Dr. Katelyn Jetelina is an epidemiologist and former senior adviser to the U.S. CDC and the author of the public health newsletter Your Local Epidemiologist. She is also active in the Health Security Operations Center at Georgetown University, which is monitoring public health data across World Cup host cities in real time. She specifically identified "crowds plus sun plus summer temperatures plus physical exertion plus alcohol" as the formula that reliably produces emergency room visits.
What is the biggest non-infectious health risk at the 2026 World Cup?
Dr. Jetelina stated heat-related illness is "probably the most reliable risk" beyond infectious diseases. More than one-third of scheduled matches are being played under conditions described as dangerously hot, with several U.S. host cities — Houston, Miami, Dallas — regularly reaching heat indices above 100°F in June and July.
How does alcohol make heat-related illness worse?
Alcohol accelerates dehydration by increasing urination and sweating, dilates blood vessels in ways that cause faster fluid loss, suppresses the body's perception of heat stress, and impairs judgment about seeking shade and cooling. PAHO's June 8 guidance specifically warned that alcohol worsens dehydration and impairs judgment in high-temperature crowded settings.
Is drunk driving a documented risk around major sporting events?
Yes. Research on NFL game days, NBA championships, and prior major sporting events consistently shows statistically significant increases in alcohol-related traffic crashes in host cities on event evenings.
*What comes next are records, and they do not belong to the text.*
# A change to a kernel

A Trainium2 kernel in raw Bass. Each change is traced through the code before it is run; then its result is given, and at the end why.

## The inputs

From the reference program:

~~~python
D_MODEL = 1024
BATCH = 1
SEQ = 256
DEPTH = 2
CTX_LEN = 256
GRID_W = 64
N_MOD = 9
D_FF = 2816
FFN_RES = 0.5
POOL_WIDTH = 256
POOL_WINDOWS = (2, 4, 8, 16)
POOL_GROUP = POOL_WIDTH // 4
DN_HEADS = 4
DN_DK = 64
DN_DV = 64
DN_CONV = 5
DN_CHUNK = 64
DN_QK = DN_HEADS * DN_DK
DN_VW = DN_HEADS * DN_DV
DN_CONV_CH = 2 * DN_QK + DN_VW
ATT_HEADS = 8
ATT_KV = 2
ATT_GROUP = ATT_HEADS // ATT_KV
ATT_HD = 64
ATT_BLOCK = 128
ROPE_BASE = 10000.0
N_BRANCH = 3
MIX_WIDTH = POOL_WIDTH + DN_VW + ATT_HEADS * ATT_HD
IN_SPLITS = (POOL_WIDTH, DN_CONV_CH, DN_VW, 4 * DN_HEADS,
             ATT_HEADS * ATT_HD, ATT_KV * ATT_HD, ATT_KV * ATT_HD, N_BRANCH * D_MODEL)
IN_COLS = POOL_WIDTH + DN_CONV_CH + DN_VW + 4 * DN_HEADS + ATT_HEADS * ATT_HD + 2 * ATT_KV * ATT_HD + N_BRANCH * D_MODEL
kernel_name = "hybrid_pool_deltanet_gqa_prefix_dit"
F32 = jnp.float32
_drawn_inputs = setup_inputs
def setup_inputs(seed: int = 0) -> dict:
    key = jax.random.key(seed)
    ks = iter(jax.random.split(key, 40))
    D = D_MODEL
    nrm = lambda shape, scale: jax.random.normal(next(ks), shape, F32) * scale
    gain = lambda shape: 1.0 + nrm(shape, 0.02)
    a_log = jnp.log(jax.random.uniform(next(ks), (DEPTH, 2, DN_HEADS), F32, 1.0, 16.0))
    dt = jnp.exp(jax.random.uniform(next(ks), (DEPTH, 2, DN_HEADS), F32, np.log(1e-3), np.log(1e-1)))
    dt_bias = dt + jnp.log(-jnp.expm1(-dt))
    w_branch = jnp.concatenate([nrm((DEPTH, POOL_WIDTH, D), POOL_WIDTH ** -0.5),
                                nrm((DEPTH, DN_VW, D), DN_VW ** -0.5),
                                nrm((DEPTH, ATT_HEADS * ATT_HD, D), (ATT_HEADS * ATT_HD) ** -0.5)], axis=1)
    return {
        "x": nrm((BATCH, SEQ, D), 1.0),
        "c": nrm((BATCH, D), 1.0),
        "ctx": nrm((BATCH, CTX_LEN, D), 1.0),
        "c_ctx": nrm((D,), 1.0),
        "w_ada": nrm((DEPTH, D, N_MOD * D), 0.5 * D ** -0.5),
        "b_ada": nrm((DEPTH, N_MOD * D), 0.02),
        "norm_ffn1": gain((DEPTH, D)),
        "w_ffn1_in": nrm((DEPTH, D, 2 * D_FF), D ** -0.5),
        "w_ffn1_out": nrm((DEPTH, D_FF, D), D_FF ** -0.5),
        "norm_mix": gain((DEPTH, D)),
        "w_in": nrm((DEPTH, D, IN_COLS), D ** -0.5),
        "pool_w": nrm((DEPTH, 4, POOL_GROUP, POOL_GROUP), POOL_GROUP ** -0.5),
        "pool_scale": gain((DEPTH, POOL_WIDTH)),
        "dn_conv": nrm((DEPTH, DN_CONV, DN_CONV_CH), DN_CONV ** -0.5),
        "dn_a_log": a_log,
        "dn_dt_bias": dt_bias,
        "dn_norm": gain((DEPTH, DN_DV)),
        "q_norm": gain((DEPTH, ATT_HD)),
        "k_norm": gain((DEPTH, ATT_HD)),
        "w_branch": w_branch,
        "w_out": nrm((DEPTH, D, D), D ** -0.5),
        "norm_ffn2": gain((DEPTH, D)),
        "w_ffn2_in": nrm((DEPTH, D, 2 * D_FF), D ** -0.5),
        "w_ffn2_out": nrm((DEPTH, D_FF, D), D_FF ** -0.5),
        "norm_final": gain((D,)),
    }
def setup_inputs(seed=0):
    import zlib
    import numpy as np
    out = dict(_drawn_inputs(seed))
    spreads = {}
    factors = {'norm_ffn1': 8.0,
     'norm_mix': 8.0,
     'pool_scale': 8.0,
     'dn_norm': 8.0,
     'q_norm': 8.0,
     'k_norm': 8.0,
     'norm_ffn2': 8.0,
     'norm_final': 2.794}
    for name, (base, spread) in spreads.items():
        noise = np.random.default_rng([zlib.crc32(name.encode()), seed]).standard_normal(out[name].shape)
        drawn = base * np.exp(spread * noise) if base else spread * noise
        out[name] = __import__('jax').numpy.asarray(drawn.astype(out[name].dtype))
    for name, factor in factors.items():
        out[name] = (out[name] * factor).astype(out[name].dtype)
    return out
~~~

The World Cup's 39-day span creates a sustained rather than single-event risk window in 11 U.S. cities.
What are the safest practices for World Cup fans attending events in hot weather?
Drink water before, during, and after events; alternate alcoholic drinks with water or non-alcoholic beverages; never drive after drinking; arrange ride-share or public transit in advance; stay in shaded or air-conditioned areas during peak heat hours; know where the nearest medical station or cooling area is in the venue; and monitor companions, particularly older adults and those with underlying health conditions, for signs of heat exhaustion.